RECORDS FOR THE EXERCISE =
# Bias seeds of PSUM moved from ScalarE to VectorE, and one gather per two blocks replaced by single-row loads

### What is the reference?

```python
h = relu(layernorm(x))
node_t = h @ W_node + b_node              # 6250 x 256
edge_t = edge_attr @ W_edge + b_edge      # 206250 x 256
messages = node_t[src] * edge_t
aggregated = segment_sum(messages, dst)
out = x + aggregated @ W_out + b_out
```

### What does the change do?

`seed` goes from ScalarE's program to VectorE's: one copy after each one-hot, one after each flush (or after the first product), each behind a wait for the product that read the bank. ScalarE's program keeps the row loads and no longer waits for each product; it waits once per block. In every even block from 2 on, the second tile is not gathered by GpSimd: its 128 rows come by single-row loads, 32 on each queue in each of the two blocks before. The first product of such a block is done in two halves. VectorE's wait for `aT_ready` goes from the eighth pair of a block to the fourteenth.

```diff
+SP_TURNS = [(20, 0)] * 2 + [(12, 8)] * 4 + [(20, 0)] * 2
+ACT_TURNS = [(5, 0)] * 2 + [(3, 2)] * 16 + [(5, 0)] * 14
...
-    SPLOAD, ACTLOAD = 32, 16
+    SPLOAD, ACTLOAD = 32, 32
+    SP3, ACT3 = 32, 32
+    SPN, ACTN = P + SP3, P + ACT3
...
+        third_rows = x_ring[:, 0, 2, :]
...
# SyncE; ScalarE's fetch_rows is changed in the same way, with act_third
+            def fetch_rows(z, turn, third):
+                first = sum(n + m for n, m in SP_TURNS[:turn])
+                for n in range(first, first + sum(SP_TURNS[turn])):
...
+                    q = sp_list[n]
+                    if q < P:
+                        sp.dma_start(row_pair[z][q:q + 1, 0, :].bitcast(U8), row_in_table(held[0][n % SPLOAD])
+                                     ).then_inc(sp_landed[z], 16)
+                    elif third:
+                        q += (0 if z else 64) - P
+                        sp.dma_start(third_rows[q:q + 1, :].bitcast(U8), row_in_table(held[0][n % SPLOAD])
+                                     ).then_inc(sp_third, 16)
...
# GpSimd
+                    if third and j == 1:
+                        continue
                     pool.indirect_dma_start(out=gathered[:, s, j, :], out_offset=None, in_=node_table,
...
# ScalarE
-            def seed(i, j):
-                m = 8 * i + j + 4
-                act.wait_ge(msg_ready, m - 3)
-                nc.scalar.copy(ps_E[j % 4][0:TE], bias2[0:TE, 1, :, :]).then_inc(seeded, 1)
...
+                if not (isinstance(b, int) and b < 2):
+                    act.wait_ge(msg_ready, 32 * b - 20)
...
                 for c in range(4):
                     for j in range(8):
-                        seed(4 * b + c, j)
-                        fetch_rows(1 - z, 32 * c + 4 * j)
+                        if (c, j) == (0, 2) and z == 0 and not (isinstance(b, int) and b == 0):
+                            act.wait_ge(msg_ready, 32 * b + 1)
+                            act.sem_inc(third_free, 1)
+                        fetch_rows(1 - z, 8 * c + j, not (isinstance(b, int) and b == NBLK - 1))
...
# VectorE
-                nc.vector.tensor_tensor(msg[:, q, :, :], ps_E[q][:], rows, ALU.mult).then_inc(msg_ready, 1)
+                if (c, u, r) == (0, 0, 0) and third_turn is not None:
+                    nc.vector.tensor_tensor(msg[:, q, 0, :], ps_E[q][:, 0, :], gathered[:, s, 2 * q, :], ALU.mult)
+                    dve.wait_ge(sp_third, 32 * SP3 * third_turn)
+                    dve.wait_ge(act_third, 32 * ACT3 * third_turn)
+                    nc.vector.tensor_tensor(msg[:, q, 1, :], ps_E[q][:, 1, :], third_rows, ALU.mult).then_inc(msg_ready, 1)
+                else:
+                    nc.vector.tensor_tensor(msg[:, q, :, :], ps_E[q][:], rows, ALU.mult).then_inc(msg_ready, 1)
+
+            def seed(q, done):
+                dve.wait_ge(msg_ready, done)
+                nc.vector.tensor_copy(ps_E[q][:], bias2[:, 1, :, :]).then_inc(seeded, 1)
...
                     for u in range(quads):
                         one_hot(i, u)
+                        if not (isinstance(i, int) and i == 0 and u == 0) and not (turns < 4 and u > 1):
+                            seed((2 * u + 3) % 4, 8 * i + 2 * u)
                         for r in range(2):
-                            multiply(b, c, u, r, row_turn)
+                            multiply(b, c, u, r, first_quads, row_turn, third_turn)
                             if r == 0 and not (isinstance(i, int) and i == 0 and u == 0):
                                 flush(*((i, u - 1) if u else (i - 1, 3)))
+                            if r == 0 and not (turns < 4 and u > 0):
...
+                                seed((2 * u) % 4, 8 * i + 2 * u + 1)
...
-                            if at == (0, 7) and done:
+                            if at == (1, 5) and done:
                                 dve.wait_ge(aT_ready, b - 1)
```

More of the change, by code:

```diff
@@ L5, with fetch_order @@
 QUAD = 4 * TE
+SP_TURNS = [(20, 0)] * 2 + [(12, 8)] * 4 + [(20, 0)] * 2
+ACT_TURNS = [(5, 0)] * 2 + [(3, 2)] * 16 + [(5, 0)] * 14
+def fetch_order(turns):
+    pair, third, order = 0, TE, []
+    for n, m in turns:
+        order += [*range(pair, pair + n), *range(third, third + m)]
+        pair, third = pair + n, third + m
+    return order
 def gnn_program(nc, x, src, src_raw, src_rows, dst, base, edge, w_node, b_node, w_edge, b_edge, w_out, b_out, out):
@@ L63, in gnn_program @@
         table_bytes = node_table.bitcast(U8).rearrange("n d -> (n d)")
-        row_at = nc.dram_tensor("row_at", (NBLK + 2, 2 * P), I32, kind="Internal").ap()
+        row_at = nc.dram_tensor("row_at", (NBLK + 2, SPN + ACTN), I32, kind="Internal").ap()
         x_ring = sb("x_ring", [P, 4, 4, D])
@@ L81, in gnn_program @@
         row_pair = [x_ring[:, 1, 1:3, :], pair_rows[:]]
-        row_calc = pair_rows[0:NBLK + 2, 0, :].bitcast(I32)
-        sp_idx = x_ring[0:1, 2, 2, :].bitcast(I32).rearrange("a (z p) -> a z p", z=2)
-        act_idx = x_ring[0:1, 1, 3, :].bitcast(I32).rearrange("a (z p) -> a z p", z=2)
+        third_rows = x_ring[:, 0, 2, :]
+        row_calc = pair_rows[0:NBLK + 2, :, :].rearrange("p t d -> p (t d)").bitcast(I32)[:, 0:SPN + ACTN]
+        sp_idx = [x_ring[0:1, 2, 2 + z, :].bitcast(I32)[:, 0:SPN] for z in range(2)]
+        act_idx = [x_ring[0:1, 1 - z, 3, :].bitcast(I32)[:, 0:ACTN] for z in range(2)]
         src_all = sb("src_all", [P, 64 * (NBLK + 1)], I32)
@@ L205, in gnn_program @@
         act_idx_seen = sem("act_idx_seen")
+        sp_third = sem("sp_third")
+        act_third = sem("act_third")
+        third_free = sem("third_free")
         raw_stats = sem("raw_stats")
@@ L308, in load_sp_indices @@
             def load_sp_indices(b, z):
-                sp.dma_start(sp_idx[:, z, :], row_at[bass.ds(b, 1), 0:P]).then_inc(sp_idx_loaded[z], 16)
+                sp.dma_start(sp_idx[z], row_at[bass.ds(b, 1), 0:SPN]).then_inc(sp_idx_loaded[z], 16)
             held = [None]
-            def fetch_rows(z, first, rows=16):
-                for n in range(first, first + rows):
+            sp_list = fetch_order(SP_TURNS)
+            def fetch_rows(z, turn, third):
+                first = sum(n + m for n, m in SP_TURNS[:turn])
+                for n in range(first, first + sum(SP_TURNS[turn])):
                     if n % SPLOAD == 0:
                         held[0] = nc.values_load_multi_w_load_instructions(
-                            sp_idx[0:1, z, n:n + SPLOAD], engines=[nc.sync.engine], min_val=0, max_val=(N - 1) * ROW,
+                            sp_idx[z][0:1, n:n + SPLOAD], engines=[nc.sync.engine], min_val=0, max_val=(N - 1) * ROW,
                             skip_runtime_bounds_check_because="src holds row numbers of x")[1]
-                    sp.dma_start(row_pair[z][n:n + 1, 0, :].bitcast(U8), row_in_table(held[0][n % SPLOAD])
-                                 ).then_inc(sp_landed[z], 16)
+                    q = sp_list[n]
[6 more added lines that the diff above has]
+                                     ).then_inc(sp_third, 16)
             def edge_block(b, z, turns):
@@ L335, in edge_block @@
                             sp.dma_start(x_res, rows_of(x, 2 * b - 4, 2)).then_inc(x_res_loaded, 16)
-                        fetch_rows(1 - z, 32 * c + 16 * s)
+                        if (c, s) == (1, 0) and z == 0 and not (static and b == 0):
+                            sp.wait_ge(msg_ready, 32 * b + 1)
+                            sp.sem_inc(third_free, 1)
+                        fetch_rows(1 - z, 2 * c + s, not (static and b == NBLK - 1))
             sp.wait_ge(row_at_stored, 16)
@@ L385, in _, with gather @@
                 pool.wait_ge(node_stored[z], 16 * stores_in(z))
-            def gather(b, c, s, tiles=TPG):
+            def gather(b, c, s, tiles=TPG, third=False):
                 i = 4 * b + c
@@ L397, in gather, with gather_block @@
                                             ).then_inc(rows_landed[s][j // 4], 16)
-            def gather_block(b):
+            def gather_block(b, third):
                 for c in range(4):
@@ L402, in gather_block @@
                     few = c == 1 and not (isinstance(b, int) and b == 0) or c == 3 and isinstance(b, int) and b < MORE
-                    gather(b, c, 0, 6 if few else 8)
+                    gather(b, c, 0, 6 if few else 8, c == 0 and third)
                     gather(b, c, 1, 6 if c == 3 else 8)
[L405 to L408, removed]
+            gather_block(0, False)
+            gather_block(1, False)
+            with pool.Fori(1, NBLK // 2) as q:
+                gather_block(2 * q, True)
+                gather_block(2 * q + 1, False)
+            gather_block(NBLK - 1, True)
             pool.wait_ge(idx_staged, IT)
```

PROBLEM TO WORK ON =
Every line that contains the string "blocks" should be copied from the entries.

EXERCISE ANSWER =
# Bias seeds of PSUM moved from ScalarE to VectorE, and one gather per two blocks replaced by single-row loads
`seed` goes from ScalarE's program to VectorE's: one copy after each one-hot, one after each flush (or after the first product), each behind a wait for the product that read the bank. ScalarE's program keeps the row loads and no longer waits for each product; it waits once per block. In every even block from 2 on, the second tile is not gathered by GpSimd: its 128 rows come by single-row loads, 32 on each queue in each of the two blocks before. The first product of such a block is done in two halves. VectorE's wait for `aT_ready` goes from the eighth pair of a block to the fourteenth.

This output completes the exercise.